E’ presente l’avvocato (OMISSIS) del foro di VERCELLI difensore di (OMISSIS), che chiede l’accoglimento del ricorso.
RITENUTO IN FATTO
(OMISSIS) ricorre avverso la sentenza di cui in epigrafe che, confermando quella di primo grado, lo ha ritenuto responsabile,a seguito di giudizio abbreviato, di plurime cessioni di sostanza stupefacente del tipo cocaina.
Con il ricorso ripropone doglianze gia’ rigettate dal giudice di appello.
Con il primo motivo deduce in via preliminare la nullita’ di tutti gli atti del procedimento, ivi compresa l’ordinanza di custodia cautelare, per il fatto che all’imputato alloglotta non risultava nominato un interprete ne’ si era provveduto alla traduzione scritta degli atti nella lingua nazionale dell’imputato stesso a norma dell’articolo 109 c.p.p., comma 2, articolo 143 c.p.p., articolo 169 c.p.p., comma 3 e articolo 63 att. cod. proc. pen., articolo 5 e articolo 6, lettera a) ed e) della Convenzione per la salvaguardia dei diritti dell’uomo. Nello specifico si deduceva che l’imputato in sede di interrogatorio aveva precisato di conoscere poco l’italiano; cio’ risultava confermato dalle intercettazioni telefoniche ove il (OMISSIS) si esprimeva in italiano solo per concordare gli appuntamenti con frasi semplici e laconiche.
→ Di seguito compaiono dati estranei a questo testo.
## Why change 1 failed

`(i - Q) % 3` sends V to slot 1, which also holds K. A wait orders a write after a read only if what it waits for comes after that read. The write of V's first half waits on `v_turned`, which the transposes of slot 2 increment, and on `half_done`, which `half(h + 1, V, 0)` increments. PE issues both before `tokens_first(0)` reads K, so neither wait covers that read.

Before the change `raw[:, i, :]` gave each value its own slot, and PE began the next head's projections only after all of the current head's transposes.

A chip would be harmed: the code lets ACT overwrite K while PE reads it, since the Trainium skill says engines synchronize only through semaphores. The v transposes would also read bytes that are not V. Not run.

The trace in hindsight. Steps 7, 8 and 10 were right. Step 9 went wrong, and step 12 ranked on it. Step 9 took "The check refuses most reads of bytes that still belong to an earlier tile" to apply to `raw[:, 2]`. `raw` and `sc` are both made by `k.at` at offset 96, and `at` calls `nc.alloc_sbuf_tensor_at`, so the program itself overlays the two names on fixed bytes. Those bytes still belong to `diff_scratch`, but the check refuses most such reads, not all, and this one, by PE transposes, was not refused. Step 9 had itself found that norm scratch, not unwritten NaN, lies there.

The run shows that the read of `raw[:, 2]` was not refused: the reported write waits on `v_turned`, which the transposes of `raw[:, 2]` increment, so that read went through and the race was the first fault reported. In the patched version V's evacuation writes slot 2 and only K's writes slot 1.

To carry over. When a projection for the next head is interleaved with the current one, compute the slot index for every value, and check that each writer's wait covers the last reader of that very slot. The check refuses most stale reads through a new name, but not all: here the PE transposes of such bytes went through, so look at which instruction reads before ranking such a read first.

Con il secondo motivo contestava il giudizio di responsabilita’ sul rilievo che le dichiarazioni di chiamata in correita’ del coimputato non risultavano sorrette da alcun riscontro individualizzante; con riferimento agli episodi del 10 dicembre 2013 e del 28 gennaio 2014 deduceva che il semplice fatto di aver concordato degli appuntamenti con presunti cessionari della sostanza stupefacente non costituirebbe prova delle cessioni contestate avendo l’imputato negato tali episodi, rendendo verosimili e credibili spiegazioni alternative con i predetti.
Con il terzo motivo lamenta l’eccessivita’ del trattamento sanzionatorio chiedendo il riconoscimento dell’ipotesi lieve di cui al Decreto del Presidente della Repubblica n. 309 del 1990, articolo 73, comma 5 e l’attenuante di cui all’articolo 73, comma 7, considerato che l’imputato aveva indicato il proprio fornitore di stupefacente.
CONSIDERATO IN DIRITTO
Il ricorso e’ manifestamente infondato, a fronte di una decisione satisfattivamente motivata, attraverso una adeguata disamina degli atti, evocandosi con il gravame o generiche contestazioni di fatto o prospettandosi violazioni solo asserite e non supportate da adeguato riscontro documentale.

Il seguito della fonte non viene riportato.